Adam Bede (in 3 vols.)

  • London: William Blackwood and Sons, 1859
By Eliot, George
London: William Blackwood and Sons, 1859. First edition. Three octavo volumes (7 1/8 x 4 1/2 inches; 181 x 114 mm.). [iii-viii], 325, [1, blank]; [iii-viii], 374; [iii-vi], 333, [1, blank] pp. Bound without the half-titles. Some light foxing and staining throughout, moderate on preliminary leaves. Bound ca. 1865 in three quarter dark blue pebble-grain morocco over marbled boards, ruled in gilt. Spines with five raised bands decoratively tooled and lettered in gilt in compartments, matching marbled end-papers, all edges gilt. A very good set in an attractive and near contemporary binding.

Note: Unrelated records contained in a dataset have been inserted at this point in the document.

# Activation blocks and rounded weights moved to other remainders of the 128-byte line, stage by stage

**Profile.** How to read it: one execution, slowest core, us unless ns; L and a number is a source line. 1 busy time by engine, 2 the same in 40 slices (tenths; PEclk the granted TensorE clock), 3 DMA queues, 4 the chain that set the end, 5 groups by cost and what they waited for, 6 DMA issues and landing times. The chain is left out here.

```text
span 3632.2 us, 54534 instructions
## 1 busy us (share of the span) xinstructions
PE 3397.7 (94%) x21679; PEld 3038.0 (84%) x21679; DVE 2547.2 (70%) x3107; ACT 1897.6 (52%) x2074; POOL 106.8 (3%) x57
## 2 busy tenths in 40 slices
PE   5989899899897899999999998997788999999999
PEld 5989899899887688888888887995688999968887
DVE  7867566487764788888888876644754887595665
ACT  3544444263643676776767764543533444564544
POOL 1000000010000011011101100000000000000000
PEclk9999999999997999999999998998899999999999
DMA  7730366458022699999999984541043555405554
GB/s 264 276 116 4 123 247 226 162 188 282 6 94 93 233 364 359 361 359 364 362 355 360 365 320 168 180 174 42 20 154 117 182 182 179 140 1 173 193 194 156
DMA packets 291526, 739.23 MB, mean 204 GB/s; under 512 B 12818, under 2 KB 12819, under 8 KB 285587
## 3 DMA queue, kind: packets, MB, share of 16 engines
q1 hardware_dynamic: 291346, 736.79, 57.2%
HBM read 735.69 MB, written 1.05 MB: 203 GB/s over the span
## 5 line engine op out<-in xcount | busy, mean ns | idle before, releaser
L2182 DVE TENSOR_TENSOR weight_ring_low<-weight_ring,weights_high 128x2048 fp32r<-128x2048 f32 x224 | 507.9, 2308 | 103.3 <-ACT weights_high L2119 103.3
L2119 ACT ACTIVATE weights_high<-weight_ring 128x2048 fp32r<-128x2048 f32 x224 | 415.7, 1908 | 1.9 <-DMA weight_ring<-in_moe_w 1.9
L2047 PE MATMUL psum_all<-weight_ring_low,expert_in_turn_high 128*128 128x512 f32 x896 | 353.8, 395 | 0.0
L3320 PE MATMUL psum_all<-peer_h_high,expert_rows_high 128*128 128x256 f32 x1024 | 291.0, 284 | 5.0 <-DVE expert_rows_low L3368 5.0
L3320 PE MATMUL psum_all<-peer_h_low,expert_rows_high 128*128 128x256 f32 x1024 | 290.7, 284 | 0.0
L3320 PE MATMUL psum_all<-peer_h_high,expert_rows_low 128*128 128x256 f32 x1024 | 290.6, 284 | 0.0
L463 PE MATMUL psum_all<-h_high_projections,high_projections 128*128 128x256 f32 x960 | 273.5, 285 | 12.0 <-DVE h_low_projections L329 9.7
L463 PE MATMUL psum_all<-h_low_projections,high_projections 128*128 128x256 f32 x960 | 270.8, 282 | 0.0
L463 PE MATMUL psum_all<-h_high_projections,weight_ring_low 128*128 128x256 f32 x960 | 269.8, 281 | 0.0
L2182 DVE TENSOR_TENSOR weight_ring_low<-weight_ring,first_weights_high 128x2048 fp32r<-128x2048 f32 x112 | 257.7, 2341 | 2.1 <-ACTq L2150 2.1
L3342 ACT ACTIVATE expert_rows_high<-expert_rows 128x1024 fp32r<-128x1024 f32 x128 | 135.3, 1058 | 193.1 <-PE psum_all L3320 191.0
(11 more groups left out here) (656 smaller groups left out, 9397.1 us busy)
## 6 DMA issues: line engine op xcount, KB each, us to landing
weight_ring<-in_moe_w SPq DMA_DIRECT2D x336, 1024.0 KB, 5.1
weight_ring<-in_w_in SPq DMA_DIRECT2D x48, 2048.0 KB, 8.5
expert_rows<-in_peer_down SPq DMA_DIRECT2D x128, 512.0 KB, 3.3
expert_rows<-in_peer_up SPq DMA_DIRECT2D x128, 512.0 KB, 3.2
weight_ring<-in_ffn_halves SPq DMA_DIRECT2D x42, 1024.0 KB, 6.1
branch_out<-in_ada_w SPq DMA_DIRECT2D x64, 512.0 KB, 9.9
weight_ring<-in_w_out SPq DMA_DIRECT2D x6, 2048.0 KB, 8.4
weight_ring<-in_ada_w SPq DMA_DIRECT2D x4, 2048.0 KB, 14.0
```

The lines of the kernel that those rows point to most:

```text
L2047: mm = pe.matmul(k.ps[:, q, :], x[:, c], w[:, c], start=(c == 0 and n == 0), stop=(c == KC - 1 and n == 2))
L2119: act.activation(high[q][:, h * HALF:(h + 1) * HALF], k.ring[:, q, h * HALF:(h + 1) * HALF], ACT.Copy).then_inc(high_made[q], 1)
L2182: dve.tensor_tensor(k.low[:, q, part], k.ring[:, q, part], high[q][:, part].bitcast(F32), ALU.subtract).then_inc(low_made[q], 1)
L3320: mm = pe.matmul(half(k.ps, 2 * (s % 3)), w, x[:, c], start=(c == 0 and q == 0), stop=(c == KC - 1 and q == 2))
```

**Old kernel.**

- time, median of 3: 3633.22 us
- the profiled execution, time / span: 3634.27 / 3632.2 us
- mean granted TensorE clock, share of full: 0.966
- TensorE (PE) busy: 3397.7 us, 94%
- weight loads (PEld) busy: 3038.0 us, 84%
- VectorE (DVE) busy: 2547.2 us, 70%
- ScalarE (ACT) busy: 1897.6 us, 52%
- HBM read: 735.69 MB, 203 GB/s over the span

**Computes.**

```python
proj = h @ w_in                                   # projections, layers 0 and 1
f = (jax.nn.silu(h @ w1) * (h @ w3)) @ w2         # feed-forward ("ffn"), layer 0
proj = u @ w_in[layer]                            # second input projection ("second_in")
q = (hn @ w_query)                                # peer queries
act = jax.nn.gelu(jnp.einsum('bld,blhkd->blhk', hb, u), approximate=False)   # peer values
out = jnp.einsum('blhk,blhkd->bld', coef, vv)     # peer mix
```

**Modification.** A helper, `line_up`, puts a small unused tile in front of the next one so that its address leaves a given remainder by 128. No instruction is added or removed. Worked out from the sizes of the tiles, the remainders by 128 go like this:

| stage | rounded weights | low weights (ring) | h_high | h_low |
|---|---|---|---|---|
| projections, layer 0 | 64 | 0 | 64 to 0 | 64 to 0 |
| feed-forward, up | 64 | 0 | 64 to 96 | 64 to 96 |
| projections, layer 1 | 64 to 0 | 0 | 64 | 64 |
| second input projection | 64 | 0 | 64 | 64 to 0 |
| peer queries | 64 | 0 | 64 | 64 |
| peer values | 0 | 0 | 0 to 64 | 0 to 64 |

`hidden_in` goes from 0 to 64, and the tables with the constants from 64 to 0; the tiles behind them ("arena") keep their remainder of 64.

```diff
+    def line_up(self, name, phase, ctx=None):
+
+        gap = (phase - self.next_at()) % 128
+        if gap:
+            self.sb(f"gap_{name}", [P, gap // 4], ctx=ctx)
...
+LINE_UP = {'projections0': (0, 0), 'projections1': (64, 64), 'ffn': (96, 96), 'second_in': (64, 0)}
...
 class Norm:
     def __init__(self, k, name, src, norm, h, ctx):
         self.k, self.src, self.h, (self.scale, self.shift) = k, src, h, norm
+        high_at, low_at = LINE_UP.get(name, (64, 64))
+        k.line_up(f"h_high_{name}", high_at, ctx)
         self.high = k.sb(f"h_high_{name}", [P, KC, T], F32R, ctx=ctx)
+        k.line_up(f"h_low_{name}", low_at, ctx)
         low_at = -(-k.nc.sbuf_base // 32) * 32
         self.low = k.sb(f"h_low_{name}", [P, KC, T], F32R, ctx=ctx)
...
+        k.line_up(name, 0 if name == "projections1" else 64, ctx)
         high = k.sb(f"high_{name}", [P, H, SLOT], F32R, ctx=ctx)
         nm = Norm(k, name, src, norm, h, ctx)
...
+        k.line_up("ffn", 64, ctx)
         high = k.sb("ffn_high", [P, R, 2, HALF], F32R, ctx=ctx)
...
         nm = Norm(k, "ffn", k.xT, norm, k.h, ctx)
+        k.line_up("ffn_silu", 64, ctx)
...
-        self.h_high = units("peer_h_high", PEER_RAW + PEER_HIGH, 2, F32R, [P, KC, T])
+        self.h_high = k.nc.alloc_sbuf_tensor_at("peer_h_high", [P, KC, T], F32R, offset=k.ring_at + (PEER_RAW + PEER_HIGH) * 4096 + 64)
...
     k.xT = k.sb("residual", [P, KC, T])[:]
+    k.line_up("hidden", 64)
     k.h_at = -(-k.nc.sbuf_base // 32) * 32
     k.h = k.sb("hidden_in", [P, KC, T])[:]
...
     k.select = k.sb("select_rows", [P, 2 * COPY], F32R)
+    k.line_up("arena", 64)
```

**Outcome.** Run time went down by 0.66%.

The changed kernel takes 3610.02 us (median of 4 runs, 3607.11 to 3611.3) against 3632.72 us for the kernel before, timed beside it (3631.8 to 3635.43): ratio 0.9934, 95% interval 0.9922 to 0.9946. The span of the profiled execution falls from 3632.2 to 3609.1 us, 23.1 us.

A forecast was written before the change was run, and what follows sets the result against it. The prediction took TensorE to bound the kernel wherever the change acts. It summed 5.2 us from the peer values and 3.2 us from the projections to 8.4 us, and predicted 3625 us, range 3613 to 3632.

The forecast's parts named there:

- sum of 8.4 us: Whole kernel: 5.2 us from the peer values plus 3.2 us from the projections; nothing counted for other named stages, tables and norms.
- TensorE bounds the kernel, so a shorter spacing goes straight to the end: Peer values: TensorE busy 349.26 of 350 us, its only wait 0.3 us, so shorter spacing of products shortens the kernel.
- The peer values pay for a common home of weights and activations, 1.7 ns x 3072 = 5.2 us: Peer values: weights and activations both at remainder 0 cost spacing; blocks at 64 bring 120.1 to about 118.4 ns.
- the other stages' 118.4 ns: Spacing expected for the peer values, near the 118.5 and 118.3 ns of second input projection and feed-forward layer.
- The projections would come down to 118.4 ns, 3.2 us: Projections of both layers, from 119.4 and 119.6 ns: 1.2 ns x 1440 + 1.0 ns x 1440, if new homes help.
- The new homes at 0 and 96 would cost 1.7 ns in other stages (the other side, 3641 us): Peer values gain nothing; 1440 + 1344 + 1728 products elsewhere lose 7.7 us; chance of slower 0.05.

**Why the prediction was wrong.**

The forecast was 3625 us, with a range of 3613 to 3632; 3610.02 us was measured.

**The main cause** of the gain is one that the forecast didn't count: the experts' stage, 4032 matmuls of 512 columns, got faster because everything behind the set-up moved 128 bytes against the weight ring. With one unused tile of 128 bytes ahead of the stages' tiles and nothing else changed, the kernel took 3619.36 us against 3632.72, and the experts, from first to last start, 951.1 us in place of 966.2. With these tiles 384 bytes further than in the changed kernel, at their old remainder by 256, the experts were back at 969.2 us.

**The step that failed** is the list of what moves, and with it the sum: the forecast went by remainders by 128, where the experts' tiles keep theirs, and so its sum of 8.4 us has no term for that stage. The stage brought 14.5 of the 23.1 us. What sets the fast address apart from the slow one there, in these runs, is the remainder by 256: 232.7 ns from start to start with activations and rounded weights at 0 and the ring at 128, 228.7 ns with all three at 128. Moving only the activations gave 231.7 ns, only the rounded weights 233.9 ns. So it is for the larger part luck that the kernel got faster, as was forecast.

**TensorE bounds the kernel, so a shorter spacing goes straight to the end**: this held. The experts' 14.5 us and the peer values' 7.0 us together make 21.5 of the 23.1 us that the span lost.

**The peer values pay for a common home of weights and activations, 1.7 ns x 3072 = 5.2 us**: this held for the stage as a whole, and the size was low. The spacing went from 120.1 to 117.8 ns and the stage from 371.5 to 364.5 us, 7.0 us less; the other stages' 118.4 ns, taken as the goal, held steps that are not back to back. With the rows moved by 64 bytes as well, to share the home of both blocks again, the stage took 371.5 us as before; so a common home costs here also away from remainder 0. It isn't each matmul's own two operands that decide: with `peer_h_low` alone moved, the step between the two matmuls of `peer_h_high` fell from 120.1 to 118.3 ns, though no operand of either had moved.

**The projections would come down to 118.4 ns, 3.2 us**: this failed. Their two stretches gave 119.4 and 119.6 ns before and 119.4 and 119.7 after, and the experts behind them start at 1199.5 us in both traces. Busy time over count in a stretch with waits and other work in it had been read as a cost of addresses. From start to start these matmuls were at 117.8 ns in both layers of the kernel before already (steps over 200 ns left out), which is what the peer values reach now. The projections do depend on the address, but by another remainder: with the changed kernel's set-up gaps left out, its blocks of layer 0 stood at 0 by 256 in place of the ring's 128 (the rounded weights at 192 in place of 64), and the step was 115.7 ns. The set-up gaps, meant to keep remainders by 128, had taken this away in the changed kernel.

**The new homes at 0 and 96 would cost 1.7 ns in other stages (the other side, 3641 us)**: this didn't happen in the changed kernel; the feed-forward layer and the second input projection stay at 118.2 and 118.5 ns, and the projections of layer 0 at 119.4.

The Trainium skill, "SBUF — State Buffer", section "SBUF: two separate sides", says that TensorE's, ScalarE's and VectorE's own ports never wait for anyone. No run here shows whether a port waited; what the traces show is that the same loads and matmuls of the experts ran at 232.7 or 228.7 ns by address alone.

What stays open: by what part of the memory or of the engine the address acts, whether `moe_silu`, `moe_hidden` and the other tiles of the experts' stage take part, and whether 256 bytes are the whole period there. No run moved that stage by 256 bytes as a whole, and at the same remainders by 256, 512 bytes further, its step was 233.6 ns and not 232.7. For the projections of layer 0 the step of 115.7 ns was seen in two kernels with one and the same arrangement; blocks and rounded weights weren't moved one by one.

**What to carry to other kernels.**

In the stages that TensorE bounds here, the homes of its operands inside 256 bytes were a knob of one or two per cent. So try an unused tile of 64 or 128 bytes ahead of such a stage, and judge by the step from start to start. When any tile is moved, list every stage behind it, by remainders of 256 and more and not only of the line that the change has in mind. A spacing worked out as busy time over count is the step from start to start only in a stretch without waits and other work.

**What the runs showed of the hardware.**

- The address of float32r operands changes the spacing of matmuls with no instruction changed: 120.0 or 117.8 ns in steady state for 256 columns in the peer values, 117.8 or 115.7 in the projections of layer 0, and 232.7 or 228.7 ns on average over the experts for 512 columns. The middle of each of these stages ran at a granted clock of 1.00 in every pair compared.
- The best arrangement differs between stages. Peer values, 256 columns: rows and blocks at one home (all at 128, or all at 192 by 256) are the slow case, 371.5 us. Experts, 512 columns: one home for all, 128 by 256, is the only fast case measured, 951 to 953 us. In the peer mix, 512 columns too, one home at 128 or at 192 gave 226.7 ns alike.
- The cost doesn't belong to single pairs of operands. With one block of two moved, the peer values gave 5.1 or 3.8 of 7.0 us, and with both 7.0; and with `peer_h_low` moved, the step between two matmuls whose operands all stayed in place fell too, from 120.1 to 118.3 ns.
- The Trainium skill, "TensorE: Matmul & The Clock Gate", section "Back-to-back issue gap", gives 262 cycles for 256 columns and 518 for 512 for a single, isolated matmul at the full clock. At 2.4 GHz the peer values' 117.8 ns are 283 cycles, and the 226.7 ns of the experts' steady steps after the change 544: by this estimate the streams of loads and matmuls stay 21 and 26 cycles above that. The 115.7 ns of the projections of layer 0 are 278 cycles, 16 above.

Adam Bede, was George Eliot’s first novel. Inspired by a true crime story told to Eliot by her aunt, the book offers a realist perspective on rural life in the fictional town Hayslope, in the Midlands. It follows the intertangled lives of honest carpenter Adam Bede, the self-centered town beauty Hetty Sorel, her cousin Dinah Morris a Methodist preacher, and the seducing squire Arthur Donnithorne. Eliot masterfully crafts an exploration morality and human complexity, and the choices that bring happiness or utter tragedy. The novel was well received at its time and has remained in print ever since. Mary Ann Evans (1819 –1880), pen name George Eliot, was a prolific writer best known for her novels Silas Marner (1861), Middlemarch (1871–1872) and Daniel Deronda (1876), to name just a few.

Sadleir 812; Parrish pp. 12/13; Wolff, 2056; Baker & Ross, A4.1.